(Data records)
◆ ◆ ◆ ◆ ◆

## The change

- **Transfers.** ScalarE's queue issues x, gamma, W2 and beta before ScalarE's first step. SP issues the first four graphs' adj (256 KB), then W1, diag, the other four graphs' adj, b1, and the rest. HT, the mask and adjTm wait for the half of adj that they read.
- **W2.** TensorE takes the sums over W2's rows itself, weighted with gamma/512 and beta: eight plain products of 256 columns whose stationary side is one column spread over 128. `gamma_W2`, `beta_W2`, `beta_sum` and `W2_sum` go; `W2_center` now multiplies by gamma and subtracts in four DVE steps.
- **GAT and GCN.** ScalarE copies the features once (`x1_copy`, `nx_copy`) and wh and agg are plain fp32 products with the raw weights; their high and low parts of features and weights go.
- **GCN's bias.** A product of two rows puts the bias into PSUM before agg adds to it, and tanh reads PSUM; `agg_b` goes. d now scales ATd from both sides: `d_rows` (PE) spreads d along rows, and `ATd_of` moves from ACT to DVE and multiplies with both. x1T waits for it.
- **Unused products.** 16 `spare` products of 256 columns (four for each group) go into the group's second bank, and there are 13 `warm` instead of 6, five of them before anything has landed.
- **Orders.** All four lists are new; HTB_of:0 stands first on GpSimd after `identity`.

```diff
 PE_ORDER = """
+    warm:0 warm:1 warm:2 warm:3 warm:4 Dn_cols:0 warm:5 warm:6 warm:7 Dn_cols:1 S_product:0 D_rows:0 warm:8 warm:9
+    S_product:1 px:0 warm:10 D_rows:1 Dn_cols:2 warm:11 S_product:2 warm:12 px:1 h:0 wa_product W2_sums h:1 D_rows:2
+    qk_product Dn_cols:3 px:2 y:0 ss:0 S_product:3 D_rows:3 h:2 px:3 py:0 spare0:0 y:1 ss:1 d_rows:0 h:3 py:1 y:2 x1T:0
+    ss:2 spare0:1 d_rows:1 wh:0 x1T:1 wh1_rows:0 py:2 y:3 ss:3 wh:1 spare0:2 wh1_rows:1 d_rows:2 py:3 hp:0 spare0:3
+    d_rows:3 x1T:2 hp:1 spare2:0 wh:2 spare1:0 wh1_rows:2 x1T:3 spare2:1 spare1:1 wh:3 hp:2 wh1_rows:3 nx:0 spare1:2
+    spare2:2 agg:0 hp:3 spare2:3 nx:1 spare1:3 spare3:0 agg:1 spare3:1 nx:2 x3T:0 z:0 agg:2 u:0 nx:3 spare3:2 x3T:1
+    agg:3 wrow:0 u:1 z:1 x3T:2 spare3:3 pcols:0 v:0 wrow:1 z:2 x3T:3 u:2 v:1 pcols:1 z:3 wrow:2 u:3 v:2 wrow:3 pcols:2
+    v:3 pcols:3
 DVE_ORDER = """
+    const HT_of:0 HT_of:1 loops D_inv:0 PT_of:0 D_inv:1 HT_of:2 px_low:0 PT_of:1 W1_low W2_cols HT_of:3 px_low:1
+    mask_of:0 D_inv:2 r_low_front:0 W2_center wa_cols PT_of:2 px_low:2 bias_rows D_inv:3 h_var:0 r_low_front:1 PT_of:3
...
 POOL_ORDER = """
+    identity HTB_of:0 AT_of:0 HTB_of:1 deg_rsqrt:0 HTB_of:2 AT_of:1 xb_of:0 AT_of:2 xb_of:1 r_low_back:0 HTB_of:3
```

◆ ◆ ◆ ◆ ◆

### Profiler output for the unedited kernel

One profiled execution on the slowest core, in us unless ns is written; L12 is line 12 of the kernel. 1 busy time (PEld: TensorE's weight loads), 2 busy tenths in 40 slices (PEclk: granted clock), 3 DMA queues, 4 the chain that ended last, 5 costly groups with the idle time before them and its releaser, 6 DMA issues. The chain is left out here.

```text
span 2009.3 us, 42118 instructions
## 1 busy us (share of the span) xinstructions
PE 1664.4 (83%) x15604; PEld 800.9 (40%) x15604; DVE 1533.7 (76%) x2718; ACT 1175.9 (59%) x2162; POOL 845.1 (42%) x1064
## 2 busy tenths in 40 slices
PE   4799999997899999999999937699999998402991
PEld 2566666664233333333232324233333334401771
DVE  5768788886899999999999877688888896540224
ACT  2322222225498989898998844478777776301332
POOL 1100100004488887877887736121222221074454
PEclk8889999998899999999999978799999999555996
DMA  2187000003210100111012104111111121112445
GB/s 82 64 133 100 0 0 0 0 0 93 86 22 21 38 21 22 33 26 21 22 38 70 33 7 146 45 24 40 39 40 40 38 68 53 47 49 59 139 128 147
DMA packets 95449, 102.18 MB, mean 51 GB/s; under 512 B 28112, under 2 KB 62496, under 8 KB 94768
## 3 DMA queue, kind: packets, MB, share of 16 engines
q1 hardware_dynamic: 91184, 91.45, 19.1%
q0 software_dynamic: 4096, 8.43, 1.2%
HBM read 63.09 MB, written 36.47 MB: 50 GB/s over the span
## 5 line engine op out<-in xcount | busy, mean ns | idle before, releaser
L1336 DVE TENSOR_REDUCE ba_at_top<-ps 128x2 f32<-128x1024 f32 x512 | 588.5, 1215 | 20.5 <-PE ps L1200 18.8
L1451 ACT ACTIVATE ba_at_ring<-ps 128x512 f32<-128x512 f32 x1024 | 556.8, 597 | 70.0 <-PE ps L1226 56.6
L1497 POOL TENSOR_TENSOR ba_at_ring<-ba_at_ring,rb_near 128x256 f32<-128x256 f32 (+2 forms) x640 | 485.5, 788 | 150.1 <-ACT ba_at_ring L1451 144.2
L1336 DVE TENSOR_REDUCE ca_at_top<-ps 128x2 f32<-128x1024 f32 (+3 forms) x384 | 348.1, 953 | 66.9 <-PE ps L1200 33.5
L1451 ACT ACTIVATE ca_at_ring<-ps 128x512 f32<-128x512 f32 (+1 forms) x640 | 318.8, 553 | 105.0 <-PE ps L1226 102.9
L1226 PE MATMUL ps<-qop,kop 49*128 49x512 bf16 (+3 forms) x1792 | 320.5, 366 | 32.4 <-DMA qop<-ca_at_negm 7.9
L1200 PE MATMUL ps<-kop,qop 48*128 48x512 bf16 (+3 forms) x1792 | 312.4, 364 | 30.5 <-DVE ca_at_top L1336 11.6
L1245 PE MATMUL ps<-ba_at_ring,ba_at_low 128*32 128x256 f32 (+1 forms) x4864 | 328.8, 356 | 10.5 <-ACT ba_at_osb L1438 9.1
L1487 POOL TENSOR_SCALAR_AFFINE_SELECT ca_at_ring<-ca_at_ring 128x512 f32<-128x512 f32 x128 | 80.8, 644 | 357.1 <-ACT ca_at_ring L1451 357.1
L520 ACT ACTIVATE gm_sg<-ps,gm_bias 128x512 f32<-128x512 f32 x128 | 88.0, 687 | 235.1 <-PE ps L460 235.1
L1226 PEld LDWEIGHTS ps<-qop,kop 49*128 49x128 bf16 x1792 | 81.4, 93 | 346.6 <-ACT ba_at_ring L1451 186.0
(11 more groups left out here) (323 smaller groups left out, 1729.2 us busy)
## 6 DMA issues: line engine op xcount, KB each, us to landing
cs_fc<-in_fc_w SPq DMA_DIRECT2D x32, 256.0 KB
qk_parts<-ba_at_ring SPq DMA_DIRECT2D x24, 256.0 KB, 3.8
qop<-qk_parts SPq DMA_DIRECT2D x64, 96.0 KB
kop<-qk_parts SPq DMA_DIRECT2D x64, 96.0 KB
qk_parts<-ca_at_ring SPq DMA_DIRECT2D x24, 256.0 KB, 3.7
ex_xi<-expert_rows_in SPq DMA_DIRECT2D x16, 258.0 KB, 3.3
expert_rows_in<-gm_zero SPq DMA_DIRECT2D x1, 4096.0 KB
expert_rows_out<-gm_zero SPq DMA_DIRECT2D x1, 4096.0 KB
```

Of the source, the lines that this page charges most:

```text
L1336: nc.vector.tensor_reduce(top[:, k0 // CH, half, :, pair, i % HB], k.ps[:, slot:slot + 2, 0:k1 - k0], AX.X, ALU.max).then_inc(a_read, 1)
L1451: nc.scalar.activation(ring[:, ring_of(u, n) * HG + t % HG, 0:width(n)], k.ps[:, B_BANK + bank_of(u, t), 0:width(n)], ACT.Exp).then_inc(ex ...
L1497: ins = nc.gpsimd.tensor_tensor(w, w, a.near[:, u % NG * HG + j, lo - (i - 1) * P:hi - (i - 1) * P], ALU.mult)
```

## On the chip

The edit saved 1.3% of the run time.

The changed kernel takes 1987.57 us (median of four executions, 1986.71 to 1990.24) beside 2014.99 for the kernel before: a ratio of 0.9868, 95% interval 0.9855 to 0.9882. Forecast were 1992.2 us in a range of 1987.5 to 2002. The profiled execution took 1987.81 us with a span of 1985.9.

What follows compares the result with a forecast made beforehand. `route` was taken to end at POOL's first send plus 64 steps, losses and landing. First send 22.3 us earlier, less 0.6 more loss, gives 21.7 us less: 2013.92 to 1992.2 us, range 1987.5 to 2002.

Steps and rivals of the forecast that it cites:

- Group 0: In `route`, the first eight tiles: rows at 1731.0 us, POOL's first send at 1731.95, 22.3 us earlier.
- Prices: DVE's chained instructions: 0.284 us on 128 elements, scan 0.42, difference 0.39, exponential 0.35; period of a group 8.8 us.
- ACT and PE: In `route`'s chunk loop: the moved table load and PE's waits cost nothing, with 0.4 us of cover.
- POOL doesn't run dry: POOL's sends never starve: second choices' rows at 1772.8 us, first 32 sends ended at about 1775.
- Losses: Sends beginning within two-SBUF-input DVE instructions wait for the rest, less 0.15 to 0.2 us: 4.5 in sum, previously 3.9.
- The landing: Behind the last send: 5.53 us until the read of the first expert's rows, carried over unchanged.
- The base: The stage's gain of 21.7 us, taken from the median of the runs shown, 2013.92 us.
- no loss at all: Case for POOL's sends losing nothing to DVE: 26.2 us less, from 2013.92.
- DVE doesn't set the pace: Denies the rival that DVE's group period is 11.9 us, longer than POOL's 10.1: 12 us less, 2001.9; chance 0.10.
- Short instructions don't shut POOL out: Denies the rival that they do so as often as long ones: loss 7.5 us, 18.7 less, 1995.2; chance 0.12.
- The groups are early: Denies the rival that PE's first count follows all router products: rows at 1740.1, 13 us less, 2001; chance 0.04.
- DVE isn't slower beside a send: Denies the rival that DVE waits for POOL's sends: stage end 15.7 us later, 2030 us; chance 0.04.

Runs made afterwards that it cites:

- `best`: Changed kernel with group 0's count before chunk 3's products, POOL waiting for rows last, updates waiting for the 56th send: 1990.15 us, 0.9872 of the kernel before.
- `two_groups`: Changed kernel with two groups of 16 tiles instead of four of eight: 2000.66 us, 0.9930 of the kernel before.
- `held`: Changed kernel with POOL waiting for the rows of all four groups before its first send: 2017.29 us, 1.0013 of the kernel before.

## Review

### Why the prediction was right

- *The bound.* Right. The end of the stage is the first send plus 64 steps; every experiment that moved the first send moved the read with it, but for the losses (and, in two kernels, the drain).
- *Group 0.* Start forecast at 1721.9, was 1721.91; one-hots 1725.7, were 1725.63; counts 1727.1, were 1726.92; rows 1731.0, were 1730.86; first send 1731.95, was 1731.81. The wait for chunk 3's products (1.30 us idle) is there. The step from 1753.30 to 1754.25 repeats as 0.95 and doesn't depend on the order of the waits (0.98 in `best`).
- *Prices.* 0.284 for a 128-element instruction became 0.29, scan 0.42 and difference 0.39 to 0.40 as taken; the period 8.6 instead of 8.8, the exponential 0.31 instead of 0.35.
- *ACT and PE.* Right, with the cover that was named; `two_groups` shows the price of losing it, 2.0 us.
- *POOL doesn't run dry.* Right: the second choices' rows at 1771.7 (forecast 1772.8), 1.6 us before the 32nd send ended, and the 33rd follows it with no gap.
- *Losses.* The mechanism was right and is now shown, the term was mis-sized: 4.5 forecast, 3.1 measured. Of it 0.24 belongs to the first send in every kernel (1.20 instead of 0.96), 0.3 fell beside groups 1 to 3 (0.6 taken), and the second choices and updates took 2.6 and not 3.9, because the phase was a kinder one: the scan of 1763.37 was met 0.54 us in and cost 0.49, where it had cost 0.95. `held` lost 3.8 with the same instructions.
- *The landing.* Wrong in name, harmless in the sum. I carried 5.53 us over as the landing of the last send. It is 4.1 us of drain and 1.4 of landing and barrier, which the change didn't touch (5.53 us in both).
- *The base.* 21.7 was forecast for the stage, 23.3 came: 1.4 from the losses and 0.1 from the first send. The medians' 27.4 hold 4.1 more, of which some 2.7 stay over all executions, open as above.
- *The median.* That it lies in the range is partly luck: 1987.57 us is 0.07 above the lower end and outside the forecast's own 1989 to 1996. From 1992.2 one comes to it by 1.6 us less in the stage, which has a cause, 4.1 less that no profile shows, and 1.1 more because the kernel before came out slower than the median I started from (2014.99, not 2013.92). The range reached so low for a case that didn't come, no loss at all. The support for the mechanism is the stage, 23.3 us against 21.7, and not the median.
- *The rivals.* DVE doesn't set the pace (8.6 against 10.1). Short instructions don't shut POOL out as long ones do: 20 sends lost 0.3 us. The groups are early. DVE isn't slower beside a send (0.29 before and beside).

◆ ◆ ◆ ◆ ◆

Work instructions: Repeat the entries above verbatim, but only from the line that has "- The base: The" down to the line that has "0.9930 of the kernel before.", inclusive.

Reply to the exercise:
- The base: The stage's gain of 21.7 us, taken from the median of the runs shown, 2013.92 us.
- no loss at all: Case for POOL's sends losing nothing to DVE: 26.2 us less, from 2013.92.
- DVE doesn't set the pace: Denies the rival that DVE's group period is 11.9 us, longer than POOL's 10.1: 12 us less, 2001.9; chance 0.10.
- Short instructions don't shut POOL out: Denies the rival that they do so as often as long ones: loss 7.5 us, 18.7 less, 1995.2; chance 0.12.
- The groups are early: Denies the rival that PE's first count follows all router products: rows at 1740.1, 13 us less, 2001; chance 0.04.
- DVE isn't slower beside a send: Denies the rival that DVE waits for POOL's sends: stage end 15.7 us later, 2030 us; chance 0.04.

Runs made afterwards that it cites:

- `best`: Changed kernel with group 0's count before chunk 3's products, POOL waiting for rows last, updates waiting for the 56th send: 1990.15 us, 0.9872 of the kernel before.
- `two_groups`: Changed kernel with two groups of 16 tiles instead of four of eight: 2000.66 us, 0.9930 of the kernel before.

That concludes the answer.